If It failes to open with either an error 11 or an error 26… then it MIGHT be an encrpted database (and it might not be)
The only way to tell is to inform the user that it MIGHT be, and “Hey do you know the password?”
If I know that the folderitem they chose CANNOT be an SQLite database, then I say Hey its a PNG (or whatever), try again
Is it the same number of dialogs? Yeah… But if the user accidently chose an invalid file and did not realize it (yeah it can happen), the get all p*ssed off when the password they KNOW to be correct isn’t working.

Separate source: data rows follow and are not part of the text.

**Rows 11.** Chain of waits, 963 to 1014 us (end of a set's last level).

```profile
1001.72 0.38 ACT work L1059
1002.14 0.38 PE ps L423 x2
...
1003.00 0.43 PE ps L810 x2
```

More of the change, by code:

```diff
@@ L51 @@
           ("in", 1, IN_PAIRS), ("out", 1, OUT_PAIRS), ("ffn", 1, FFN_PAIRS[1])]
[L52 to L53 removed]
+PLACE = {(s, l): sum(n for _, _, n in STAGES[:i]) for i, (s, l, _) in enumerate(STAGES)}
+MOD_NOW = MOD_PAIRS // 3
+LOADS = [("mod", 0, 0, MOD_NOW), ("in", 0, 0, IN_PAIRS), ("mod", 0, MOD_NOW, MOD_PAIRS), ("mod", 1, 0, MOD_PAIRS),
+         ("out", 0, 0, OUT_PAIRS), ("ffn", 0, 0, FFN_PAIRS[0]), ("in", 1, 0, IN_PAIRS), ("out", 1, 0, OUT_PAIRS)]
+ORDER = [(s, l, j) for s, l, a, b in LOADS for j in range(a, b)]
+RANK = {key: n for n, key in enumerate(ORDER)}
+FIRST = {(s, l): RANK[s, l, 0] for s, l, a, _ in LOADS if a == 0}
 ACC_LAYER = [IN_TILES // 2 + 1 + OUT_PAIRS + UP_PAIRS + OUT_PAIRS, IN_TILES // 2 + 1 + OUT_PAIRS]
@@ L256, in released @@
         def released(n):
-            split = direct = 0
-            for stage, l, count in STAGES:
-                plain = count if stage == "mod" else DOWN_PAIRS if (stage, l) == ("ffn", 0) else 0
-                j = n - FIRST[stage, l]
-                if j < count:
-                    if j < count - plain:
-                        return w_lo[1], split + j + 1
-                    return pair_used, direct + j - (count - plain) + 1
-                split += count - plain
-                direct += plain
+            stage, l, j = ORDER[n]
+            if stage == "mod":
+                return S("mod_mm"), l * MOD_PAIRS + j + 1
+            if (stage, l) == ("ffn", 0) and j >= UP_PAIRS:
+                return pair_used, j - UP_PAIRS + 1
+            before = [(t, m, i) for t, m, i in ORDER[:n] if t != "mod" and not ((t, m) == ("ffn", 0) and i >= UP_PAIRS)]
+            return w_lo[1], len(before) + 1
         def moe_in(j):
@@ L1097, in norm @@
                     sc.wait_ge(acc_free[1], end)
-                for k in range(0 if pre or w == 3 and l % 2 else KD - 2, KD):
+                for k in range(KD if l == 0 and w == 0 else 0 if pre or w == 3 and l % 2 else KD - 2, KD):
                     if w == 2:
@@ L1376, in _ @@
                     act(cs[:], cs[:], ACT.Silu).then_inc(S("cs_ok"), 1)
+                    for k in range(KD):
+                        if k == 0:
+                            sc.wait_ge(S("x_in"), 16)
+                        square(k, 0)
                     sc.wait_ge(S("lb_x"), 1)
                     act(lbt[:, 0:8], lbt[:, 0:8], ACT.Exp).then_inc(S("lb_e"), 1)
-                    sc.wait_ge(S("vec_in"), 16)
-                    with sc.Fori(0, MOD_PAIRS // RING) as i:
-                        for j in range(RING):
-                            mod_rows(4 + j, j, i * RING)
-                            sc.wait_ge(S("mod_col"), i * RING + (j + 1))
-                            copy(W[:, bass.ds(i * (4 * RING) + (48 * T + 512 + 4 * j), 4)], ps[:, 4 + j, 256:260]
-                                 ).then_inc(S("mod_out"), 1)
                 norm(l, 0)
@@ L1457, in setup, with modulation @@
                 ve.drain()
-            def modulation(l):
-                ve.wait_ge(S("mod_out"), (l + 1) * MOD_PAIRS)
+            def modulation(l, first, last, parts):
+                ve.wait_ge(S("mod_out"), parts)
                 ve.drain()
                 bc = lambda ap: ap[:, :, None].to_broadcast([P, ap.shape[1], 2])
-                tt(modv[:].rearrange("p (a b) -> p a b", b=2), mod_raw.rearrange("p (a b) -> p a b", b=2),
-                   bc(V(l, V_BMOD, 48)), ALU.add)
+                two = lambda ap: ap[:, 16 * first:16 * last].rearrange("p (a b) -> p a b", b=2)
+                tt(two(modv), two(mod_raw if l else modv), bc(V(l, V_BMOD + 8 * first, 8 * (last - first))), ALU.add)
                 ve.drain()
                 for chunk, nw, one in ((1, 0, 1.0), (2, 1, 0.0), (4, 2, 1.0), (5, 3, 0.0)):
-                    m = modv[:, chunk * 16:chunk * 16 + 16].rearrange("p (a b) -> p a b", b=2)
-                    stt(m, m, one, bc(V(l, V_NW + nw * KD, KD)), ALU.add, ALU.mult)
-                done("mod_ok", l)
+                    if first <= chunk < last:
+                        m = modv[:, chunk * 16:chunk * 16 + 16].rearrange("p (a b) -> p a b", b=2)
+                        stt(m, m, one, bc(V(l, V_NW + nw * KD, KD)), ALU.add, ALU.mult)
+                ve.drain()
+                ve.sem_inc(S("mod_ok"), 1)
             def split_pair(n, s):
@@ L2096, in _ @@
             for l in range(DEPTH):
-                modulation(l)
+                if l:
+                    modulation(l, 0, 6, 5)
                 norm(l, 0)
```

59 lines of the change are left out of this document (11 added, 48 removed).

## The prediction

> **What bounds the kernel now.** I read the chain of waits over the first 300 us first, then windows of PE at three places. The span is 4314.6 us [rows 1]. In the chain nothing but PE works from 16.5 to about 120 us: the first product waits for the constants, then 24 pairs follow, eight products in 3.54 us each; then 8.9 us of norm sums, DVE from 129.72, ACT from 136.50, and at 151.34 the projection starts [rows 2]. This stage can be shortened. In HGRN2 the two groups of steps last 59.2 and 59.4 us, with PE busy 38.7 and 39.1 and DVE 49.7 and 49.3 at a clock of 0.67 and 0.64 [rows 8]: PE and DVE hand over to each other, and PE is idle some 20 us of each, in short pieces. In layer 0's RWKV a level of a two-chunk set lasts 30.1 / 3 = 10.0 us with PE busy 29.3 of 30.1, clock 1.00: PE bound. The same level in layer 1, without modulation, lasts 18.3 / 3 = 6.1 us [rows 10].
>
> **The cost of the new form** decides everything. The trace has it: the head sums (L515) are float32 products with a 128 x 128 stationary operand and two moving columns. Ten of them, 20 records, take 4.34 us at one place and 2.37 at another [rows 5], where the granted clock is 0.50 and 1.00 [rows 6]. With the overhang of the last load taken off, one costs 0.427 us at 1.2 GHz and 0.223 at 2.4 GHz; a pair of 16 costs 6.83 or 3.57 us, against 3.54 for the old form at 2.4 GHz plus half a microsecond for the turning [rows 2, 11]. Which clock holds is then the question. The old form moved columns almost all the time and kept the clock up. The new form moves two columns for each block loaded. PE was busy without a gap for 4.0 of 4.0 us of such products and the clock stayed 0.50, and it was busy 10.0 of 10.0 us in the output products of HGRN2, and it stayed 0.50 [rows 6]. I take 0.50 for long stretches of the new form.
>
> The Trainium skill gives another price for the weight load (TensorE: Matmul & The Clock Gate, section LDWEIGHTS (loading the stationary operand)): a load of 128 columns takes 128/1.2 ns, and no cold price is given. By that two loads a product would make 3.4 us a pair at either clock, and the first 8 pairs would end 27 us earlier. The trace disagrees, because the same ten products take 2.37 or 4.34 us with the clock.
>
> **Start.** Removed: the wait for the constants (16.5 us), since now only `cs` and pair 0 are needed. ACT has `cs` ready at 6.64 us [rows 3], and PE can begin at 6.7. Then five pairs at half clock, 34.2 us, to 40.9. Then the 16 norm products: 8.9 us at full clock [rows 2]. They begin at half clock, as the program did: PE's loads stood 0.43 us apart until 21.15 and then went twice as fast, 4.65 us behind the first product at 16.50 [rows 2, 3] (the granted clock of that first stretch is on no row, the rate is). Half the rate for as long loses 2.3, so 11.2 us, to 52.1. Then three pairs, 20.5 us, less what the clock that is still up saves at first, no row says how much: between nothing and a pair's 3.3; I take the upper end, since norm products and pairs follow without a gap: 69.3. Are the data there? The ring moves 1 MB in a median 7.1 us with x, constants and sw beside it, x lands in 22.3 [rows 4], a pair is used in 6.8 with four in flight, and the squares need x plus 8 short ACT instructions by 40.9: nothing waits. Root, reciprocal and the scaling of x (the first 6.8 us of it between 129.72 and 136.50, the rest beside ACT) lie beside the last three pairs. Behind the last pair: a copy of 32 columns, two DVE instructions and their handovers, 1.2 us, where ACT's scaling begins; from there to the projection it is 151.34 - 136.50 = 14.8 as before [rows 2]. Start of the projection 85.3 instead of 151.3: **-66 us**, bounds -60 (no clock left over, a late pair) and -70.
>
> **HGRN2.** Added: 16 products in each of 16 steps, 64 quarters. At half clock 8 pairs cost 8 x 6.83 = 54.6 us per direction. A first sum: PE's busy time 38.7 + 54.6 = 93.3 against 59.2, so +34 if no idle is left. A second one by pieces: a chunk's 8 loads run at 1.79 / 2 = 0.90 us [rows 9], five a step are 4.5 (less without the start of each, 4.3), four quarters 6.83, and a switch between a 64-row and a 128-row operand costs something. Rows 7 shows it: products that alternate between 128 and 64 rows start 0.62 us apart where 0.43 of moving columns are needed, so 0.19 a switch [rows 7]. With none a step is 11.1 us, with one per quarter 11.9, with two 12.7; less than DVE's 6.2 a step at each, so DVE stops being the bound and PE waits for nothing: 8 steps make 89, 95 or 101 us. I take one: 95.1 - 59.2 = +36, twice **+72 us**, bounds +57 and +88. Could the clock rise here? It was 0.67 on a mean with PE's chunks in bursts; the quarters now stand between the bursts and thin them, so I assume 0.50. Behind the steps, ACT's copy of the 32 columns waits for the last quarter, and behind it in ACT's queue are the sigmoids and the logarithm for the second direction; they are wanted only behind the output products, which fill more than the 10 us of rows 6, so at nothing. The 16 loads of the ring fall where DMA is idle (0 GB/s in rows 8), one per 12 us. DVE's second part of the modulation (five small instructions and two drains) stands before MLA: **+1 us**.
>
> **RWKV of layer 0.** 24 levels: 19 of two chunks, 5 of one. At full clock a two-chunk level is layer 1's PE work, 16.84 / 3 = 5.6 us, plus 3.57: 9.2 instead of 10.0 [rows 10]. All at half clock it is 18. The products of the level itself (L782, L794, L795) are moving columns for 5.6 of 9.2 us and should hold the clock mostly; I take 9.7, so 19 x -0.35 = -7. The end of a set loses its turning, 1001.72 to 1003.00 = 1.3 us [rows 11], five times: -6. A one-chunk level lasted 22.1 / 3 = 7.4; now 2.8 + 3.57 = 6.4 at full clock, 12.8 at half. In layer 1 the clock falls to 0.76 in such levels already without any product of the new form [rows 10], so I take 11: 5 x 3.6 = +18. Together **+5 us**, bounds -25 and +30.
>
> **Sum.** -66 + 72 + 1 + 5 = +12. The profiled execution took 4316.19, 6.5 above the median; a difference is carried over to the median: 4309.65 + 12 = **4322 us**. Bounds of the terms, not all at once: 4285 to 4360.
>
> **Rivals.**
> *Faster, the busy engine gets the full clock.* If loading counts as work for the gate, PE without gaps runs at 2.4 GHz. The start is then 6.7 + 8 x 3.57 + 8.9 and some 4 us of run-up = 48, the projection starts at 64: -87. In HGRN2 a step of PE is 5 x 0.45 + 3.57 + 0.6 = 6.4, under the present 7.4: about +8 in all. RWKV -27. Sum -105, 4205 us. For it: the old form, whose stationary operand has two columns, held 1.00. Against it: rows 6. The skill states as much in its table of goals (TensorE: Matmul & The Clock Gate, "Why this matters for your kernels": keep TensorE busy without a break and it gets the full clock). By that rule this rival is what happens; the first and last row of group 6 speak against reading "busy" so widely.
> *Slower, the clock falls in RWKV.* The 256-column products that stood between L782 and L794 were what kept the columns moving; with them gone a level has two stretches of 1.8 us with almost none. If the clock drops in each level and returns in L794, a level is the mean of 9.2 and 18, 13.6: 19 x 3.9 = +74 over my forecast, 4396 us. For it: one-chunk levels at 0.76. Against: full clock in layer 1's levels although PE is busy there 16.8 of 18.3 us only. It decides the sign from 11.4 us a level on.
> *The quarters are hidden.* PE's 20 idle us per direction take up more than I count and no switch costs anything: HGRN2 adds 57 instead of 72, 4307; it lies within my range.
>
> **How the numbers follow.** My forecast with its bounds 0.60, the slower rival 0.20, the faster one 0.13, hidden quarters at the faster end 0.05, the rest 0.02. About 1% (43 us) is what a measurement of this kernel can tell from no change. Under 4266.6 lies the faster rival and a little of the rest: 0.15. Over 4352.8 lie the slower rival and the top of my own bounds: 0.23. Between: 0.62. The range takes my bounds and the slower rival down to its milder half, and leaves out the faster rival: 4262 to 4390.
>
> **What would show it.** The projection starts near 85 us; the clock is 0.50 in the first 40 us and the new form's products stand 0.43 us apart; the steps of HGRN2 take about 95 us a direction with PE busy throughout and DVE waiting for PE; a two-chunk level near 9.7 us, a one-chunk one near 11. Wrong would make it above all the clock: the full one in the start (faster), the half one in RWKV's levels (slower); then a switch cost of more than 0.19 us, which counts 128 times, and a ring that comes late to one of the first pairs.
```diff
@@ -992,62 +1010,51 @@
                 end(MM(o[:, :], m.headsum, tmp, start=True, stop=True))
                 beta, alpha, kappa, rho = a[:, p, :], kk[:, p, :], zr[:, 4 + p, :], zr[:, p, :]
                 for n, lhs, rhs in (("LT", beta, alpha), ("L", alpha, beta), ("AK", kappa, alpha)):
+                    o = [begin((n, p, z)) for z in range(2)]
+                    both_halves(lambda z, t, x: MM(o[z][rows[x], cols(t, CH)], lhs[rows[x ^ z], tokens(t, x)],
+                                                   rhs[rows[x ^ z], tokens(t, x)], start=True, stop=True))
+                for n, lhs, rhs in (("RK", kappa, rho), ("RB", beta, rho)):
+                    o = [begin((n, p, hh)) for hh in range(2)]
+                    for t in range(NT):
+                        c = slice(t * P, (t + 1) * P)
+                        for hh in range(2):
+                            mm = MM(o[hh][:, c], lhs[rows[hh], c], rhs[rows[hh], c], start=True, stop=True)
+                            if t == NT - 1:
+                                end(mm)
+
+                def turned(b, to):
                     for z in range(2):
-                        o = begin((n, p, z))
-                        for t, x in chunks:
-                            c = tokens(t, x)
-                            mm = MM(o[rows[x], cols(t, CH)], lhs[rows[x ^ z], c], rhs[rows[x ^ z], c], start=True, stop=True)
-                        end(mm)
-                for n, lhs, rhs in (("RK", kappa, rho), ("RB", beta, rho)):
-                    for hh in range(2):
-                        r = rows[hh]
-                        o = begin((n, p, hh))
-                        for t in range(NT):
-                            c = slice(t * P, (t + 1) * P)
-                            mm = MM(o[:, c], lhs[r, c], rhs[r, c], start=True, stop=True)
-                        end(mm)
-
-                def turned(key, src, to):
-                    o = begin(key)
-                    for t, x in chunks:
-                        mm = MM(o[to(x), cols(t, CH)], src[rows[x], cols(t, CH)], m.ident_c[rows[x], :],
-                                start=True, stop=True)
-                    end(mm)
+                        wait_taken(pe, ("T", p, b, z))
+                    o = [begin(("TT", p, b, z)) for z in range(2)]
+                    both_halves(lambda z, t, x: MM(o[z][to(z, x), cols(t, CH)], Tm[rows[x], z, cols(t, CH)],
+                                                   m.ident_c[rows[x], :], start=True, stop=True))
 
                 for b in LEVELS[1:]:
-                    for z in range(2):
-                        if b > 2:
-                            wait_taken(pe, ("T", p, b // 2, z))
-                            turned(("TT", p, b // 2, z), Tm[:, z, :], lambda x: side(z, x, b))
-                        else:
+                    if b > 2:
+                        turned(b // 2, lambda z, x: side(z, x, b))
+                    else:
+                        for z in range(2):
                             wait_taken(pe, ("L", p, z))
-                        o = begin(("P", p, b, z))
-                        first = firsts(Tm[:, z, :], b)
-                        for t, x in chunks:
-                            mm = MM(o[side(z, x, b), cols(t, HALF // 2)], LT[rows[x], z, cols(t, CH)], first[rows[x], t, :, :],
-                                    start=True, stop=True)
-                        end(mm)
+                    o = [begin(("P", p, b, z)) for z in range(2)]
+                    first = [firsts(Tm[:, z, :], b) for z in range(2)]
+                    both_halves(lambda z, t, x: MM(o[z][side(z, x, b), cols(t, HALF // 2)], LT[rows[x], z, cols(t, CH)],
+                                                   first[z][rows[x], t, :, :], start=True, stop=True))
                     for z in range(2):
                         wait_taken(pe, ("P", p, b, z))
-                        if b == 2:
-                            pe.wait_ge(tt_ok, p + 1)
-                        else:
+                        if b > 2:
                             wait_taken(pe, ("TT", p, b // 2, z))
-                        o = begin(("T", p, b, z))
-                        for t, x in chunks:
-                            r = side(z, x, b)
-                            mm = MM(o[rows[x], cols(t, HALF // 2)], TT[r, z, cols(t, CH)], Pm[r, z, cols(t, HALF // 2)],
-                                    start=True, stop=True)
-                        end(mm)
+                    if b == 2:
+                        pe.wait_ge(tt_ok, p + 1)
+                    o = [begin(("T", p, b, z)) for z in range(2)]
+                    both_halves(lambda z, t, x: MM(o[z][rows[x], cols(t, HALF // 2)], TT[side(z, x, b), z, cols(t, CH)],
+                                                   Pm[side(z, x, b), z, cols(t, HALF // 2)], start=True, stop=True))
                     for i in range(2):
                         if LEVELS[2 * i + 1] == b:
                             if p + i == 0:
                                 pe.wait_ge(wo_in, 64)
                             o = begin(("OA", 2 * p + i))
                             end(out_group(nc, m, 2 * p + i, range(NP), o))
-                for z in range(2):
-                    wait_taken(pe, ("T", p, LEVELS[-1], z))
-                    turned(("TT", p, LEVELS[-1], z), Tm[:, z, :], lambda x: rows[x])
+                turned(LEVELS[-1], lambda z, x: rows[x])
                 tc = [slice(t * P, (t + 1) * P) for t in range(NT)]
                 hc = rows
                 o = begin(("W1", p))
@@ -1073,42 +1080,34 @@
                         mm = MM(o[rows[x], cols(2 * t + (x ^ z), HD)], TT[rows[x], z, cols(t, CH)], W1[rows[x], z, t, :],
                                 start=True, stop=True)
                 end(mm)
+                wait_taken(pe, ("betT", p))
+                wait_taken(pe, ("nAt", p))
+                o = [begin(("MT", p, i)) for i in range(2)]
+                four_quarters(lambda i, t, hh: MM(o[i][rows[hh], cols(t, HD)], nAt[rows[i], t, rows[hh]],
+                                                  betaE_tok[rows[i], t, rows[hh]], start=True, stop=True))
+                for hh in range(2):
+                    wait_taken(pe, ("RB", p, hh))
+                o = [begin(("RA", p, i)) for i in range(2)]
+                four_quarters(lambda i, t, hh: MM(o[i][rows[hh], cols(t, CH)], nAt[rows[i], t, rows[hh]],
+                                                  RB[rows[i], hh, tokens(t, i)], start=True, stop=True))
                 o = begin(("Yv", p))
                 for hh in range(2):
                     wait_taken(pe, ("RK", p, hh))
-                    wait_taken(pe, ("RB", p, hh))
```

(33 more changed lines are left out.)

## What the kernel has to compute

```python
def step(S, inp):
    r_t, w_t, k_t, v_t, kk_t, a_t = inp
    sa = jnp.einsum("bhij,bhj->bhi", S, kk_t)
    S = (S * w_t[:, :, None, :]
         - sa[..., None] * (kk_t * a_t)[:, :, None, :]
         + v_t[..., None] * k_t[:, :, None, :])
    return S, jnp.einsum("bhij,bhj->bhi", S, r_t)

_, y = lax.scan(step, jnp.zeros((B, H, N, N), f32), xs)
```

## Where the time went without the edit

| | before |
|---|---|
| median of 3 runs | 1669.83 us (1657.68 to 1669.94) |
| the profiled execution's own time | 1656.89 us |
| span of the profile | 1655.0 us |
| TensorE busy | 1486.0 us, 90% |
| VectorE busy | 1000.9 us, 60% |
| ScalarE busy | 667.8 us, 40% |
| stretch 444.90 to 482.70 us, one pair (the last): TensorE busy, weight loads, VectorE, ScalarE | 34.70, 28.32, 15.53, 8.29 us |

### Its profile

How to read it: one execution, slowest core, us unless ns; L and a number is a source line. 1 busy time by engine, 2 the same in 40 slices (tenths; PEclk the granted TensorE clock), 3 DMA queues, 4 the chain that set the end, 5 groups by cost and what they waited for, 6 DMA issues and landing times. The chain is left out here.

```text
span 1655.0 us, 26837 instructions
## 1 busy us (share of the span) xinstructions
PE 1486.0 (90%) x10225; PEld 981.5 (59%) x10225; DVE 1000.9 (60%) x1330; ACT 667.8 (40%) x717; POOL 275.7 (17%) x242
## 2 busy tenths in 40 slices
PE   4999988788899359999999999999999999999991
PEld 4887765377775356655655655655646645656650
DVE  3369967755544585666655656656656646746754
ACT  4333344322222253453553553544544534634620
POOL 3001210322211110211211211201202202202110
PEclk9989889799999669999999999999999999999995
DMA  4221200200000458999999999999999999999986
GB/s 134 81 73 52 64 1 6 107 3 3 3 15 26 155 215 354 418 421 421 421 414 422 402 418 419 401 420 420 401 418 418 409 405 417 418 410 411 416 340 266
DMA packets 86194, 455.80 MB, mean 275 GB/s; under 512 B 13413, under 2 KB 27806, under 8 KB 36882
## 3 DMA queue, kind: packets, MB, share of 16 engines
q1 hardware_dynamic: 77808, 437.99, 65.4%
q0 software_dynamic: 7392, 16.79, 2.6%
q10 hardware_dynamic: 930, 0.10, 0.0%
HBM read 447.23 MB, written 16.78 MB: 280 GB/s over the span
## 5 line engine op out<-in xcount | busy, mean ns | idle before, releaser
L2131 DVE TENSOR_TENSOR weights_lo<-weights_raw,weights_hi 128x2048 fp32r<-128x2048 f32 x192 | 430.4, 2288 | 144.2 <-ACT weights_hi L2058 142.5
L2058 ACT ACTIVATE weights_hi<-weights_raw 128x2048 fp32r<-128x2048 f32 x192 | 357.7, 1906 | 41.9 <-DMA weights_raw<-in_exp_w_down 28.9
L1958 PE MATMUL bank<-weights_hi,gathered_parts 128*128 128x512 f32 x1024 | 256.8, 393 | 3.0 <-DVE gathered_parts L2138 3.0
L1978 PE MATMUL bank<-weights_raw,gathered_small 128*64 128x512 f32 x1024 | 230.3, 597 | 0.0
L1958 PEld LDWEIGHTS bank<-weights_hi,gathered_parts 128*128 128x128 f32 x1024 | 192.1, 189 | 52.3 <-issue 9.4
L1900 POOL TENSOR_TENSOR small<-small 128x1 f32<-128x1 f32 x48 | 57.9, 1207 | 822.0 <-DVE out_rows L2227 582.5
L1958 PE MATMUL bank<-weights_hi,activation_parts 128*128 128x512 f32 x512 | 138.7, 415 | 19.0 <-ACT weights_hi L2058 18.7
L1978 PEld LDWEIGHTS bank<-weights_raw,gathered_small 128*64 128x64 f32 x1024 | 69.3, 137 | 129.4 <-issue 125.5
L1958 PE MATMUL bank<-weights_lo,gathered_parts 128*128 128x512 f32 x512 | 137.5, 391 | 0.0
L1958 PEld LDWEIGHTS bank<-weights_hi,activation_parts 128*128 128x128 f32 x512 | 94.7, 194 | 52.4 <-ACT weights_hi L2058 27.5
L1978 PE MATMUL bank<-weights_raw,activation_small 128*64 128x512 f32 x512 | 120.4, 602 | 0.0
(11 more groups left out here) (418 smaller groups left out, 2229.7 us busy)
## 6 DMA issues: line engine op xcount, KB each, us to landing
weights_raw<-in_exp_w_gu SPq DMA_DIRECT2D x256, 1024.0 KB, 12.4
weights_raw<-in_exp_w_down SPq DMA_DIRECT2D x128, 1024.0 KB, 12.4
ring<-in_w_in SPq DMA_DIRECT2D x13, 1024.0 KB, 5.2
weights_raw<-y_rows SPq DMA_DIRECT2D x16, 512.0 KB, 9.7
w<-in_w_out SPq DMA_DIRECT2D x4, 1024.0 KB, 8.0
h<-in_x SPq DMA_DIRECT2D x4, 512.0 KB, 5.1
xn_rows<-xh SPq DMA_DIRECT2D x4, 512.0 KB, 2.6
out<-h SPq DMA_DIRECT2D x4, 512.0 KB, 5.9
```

And since it is interogating one file, the overhead is a split fraction of a second
So… #1 would be easy… the file opens with no errors
but if it DOES (11 or 26) then you still don’t know
Or you’re going to assume that there will never be a valid encrypted db that has one of those handful of bytes as the first 3 or 4 ?
That might be a bold assumption unless you have docs to the contrary that say sqlite will not do such a thing
One of the tools I have and use wont open dbs that aren’t named with a specific extension (annoying as hell) since “they arent databases”. Uh huh. I drop into sqlite3 in terminal and voila it opens sans extension. And it opens if I drag & drop the db on to the app icon. Just not in its file > open dialogs etc. And it doesnt put these in the recently used list - ah yeah they’re not databases (despite it having it open)
Another has other similar “oh but I know better than you” safe guards and, you guessed it, drop into sqlite3 and there’s the db. Open & ready to work with
Theres obviously a balance between too safe and too restrictive
Personally I’d be ok with “Hey this might be an encrypted db whats the password ?” and if I supply it and then it says “well this wont open so its really not a db” I’m ok with it
If someone tries to open Tadpole.exe with tadpole they shouldn’t get upset if it don’t open and keeps asking for a password. If you do continue this route you could have the message say ‘This appears to be…’ but still give the user the choice to enter a password. No point in preventing the user from trying to open a non-SQLite file.